Yes, I am trying to fix this problem. Not through degrowth, but through abundance. 🚀

Post Script

so what are our other options that we can start working on now once resources are too scarce to go around???”

This is interesting because this is actually what happened in the 70s with energy. The world economy and our energy consumption was growing at insanely high rates between 1950 and 1973; this is still the highest sustained growth rates in history, before or since. However, this growth was all built on one resource, petroleum, aka energy, the thing that you need to do anything, that enabled everything to grow at these rates. This was made possible by the continual discovery of huge reserves, most notably in the Middle East, that always kept the supply of oil well above the demand for it. Energy prices were low, so we used a lot of it. However, new reserves were discovered roughly linearly, but the demand for oil increased exponentially, meaning that eventually the two lines would cross. That time happened to be in the early 70s, when all of the surplus of oil was gone, and supply exactly equaled demand. The oil producers in the Middle East noticed this and decided to stick it to the western imperialists for supporting Israel and reduced the supply of oil they exported and embargoed certain countries, which sent the price of oil screaming 4 times higher than it had been in two decades and sent the world spiraling into a depression. This shocked the industrial world, who desperately looked for ways to continue their economic growth without increasing their energy consumption exponentially like they had before. OPEC or not, the world had run into the limits of growth in a hydrocarbon industrial system, and they needed something new to continue their growth. They found it in efficiency, basically, making more with what they had. This meant every energy intensive process got more efficient and shifted their energy costs into capital costs. This meant that the finance industry became ascendant, reorganizing the companies of the world to operate less wastefully. This meant shifting mass employment primarily into services instead of manufacturing. The real miracle that saved the world was computers and Moore’s law, which meant that computation was getting twice as good, every 18-24 months, for the last 5 decades. The digital revolution was a miracle in a world with limited energy; huge amounts of problems could be solved with mere watts of energy.

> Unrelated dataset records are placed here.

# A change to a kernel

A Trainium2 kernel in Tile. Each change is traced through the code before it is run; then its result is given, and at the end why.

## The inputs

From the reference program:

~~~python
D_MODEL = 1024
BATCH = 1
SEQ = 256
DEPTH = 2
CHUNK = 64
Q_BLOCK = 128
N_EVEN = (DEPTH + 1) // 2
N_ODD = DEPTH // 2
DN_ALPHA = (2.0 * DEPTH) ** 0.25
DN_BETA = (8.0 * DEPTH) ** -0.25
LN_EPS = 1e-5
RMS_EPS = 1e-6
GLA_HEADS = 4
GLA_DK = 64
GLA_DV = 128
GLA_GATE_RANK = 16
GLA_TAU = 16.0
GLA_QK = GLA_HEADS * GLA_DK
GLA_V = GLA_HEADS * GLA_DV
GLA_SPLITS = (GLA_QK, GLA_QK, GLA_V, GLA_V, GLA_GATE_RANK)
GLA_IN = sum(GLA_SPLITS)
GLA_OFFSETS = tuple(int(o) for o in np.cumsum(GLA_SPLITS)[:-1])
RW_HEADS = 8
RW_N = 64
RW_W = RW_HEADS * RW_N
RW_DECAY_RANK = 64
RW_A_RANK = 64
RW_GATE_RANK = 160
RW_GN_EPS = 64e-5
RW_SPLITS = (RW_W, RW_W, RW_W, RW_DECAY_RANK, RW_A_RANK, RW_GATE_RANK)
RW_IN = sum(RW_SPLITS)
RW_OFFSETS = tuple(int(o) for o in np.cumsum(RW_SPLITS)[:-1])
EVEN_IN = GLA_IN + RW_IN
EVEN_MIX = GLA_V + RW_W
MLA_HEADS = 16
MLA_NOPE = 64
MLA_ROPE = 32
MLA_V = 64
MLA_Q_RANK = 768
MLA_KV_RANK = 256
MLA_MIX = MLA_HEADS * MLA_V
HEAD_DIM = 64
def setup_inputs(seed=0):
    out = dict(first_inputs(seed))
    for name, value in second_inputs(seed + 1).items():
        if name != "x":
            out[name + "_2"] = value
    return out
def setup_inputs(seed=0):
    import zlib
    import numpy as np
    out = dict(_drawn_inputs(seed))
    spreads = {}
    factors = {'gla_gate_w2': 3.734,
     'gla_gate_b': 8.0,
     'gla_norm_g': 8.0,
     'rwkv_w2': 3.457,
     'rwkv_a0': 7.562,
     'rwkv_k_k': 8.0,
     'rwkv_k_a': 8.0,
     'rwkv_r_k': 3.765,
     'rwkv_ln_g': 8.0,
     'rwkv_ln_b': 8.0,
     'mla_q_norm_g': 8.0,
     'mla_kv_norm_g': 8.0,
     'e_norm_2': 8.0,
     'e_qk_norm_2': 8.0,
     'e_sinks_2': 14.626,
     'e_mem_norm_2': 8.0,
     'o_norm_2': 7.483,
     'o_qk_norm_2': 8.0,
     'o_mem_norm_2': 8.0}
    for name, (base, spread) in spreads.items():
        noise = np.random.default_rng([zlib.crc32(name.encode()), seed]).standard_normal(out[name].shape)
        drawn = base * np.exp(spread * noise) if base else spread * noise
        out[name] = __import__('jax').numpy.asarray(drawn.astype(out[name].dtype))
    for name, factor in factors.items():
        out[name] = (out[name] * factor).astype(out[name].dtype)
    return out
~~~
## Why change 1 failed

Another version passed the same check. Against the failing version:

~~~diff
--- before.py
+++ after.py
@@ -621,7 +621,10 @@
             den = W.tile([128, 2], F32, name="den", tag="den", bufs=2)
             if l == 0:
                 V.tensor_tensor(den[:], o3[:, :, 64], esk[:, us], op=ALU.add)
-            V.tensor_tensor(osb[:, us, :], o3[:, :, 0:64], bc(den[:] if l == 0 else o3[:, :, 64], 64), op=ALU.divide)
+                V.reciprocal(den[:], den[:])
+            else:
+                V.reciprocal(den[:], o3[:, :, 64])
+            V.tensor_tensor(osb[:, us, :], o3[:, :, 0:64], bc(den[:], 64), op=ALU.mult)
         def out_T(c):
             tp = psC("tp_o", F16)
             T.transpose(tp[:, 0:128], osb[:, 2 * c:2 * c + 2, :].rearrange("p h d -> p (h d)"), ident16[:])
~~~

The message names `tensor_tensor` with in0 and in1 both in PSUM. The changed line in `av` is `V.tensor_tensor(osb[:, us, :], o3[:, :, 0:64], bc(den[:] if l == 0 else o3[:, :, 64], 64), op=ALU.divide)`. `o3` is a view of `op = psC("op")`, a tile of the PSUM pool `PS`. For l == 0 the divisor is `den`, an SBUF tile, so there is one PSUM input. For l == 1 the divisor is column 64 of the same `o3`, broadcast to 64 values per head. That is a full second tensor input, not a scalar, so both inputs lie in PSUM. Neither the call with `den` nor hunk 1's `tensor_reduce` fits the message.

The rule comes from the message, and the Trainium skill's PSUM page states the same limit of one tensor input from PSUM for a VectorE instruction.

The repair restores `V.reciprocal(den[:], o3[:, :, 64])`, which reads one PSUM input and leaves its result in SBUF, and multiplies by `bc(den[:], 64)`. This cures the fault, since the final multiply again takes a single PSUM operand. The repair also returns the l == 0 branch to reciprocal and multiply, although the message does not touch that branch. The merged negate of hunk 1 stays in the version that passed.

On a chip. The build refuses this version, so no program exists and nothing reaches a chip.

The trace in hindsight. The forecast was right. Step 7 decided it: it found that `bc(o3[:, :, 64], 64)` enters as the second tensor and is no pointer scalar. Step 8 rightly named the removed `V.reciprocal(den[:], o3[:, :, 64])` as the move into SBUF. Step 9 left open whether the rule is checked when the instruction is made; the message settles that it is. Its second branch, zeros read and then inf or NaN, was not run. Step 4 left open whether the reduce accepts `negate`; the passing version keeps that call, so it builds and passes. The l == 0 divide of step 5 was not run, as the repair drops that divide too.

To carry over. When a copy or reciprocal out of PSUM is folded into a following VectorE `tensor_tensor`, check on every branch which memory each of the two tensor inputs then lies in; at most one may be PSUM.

Interestingly, this is changing as we speak. Moore’s law is hitting its limit in terms of computations per watt. And we have massive new computing demand in AI. Now, energy use in the developed world is growing for the first time in 30 years. Thankfully, we’ve invented an incredible technology that lets us turn light into electricity. And this one’s limit is far higher than oil. The amount of sunlight that hits the earth is roughly 10,000x more power than humans use. That is some serious room to grow. We can grow exponentially again for many many years now.